O auto de prisão em flagrante foi devidamente homologado, atendendo aos requisitos do artigo 306 do Código de Processo Penal (CPP), com a nota de culpa entregue ao preso dentro do prazo legal. A legalidade da prisão se fundamenta nos artigos 302, incisos III e IV, e 304 a 306 do CPP, não apresentando vícios formais ou materiais que pudessem comprometer a validade da detenção.

Considerando o princípio da presunção de inocência, a prisão preventiva foi avaliada como medida excepcional, aplicável somente sob condições que justifiquem sua necessidade para garantir a ordem pública, a aplicação da lei penal ou a instrução processual, conforme estabelece o art. 312 do CPP. No caso em questão, a conduta de L.K., embora reprovável, foi realizada sem violência ou grave ameaça, e o indivíduo, sendo primário, não demonstrou indícios de reincidência.

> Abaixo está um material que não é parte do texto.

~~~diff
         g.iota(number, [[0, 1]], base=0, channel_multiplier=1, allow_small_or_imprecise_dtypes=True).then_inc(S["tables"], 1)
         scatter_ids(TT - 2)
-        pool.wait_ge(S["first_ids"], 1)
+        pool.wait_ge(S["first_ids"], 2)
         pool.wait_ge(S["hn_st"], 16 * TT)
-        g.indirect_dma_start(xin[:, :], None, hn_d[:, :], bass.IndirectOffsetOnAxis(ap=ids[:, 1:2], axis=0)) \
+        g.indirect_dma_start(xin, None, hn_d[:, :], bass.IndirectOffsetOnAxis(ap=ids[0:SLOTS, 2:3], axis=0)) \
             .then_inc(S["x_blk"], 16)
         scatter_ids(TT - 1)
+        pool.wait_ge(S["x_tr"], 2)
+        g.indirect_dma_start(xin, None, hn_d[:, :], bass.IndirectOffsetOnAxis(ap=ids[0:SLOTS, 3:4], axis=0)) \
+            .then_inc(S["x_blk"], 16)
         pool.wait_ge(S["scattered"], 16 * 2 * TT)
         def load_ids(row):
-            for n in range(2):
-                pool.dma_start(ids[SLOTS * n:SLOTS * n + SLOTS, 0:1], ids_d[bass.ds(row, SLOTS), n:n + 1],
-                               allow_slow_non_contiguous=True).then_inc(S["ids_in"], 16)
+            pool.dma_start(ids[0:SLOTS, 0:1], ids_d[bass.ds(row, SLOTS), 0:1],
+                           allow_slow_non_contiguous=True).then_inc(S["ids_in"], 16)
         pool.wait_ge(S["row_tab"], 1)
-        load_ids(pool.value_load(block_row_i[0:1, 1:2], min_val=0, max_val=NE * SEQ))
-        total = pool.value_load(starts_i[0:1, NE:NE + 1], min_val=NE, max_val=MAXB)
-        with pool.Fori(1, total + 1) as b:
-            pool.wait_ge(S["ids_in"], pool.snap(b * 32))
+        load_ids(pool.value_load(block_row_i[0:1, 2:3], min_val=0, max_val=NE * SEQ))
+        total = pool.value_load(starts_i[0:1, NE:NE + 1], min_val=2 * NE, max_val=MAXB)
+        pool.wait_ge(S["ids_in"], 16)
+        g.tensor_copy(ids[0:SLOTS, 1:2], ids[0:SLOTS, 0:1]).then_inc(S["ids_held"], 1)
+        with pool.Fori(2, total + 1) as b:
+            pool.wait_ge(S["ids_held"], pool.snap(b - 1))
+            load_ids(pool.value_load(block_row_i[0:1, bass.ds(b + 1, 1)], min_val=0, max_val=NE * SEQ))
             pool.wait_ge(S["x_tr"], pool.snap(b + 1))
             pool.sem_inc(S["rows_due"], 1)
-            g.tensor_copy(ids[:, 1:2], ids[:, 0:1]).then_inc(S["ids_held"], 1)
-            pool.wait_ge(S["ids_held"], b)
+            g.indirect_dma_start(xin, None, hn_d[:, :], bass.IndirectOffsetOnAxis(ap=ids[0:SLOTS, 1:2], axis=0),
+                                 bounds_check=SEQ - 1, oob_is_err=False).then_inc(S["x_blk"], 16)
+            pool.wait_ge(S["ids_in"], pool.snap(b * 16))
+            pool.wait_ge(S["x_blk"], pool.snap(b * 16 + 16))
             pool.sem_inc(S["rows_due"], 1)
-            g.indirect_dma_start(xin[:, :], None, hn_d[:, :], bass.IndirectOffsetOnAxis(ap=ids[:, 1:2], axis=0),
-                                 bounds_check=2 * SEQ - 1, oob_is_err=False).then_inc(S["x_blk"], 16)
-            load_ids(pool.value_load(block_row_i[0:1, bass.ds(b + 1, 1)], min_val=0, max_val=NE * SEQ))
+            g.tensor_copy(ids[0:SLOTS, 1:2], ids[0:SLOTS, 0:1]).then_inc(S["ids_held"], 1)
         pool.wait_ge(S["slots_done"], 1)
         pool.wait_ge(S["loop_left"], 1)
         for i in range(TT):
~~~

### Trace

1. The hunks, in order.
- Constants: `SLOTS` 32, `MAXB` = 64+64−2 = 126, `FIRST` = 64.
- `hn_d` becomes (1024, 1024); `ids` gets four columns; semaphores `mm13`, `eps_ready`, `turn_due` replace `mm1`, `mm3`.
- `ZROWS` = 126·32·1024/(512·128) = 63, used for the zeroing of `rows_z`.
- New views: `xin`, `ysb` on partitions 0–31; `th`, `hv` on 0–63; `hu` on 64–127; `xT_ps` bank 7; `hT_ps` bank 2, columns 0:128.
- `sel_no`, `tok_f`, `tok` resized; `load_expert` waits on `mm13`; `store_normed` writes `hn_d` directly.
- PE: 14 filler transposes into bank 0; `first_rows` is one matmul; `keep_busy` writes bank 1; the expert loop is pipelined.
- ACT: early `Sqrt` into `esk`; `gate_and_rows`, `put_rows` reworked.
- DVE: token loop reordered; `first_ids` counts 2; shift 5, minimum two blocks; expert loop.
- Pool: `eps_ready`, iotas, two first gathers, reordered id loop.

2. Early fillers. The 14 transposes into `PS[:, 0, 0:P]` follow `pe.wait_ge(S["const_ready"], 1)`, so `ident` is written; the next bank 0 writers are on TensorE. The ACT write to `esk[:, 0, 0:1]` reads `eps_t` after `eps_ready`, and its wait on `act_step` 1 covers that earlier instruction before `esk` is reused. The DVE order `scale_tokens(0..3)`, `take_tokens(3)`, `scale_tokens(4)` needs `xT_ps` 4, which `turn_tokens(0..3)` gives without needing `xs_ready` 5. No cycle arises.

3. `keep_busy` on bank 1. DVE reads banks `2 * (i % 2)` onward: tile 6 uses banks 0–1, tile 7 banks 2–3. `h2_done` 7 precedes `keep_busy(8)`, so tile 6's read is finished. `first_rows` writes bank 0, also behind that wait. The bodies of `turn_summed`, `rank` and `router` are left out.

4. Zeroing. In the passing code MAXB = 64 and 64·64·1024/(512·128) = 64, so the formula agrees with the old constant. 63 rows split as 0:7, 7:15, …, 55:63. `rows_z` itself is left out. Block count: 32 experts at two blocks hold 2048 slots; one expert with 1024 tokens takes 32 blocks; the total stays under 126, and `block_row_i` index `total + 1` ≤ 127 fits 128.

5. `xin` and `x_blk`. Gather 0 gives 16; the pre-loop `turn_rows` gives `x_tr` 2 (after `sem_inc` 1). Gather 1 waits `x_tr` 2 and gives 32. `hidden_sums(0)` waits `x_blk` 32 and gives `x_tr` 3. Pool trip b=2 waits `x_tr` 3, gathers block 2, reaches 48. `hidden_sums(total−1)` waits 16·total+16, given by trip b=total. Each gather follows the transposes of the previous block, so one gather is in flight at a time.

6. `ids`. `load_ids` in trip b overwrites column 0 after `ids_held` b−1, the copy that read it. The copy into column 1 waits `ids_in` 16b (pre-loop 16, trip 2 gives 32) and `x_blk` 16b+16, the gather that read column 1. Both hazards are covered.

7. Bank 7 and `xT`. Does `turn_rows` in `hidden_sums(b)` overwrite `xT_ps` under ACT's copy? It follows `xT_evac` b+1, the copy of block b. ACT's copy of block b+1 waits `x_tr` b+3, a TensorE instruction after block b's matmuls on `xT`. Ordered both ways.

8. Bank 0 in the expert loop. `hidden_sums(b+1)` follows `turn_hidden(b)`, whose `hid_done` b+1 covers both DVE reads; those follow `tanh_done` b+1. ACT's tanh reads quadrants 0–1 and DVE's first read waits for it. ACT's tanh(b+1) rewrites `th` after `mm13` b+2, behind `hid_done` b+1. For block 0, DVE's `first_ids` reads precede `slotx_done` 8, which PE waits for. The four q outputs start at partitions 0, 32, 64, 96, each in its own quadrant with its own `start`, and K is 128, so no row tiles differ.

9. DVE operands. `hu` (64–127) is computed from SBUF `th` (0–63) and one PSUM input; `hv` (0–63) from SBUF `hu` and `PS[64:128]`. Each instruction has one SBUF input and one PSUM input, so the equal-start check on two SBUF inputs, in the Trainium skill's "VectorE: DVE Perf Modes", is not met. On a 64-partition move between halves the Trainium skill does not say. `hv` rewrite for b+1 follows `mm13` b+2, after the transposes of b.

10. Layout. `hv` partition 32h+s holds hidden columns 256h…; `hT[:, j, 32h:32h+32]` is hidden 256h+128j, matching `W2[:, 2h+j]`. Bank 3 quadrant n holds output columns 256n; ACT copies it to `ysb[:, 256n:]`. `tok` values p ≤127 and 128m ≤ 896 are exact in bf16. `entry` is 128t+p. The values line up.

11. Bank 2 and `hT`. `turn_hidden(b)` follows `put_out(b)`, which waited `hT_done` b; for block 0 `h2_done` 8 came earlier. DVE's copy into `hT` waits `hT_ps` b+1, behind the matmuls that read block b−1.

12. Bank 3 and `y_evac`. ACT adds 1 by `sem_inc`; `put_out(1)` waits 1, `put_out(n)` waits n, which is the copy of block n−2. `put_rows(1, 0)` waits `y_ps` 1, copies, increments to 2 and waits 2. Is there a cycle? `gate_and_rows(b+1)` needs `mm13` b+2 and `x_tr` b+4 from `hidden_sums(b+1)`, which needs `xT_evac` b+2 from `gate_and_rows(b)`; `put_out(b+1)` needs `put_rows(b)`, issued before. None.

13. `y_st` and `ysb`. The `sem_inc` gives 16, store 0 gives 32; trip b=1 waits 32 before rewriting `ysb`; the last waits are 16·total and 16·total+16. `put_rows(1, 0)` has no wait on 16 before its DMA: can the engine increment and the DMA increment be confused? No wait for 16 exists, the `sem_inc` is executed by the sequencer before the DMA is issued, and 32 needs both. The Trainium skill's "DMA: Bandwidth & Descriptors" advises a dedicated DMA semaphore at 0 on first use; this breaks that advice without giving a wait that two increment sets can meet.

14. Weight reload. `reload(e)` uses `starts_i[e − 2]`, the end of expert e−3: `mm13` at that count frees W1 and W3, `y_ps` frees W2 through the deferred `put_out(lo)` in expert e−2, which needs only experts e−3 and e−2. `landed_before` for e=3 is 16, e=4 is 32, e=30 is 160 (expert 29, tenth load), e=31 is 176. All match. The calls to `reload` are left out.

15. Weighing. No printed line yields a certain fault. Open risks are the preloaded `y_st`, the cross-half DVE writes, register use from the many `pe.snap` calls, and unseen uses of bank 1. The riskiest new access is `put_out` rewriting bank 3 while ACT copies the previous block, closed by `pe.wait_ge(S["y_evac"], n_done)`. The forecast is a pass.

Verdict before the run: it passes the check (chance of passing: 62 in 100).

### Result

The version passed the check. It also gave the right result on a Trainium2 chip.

Dessa forma, a juíza Claudia Spinassi concedeu a L.K. a liberdade provisória mediante pagamento de fiança no valor de R$ 1.400,00. A decisão está embasada no art. 310, inciso III, do CPP, condicionando a liberdade às seguintes medidas cautelares: comparecimento às intimações da autoridade, não mudança de residência sem prévia autorização e obrigação de informar ausências da residência superiores a oito dias. O descumprimento dessas condições poderá acarretar a revogação do benefício e a possível decretação de prisão preventiva.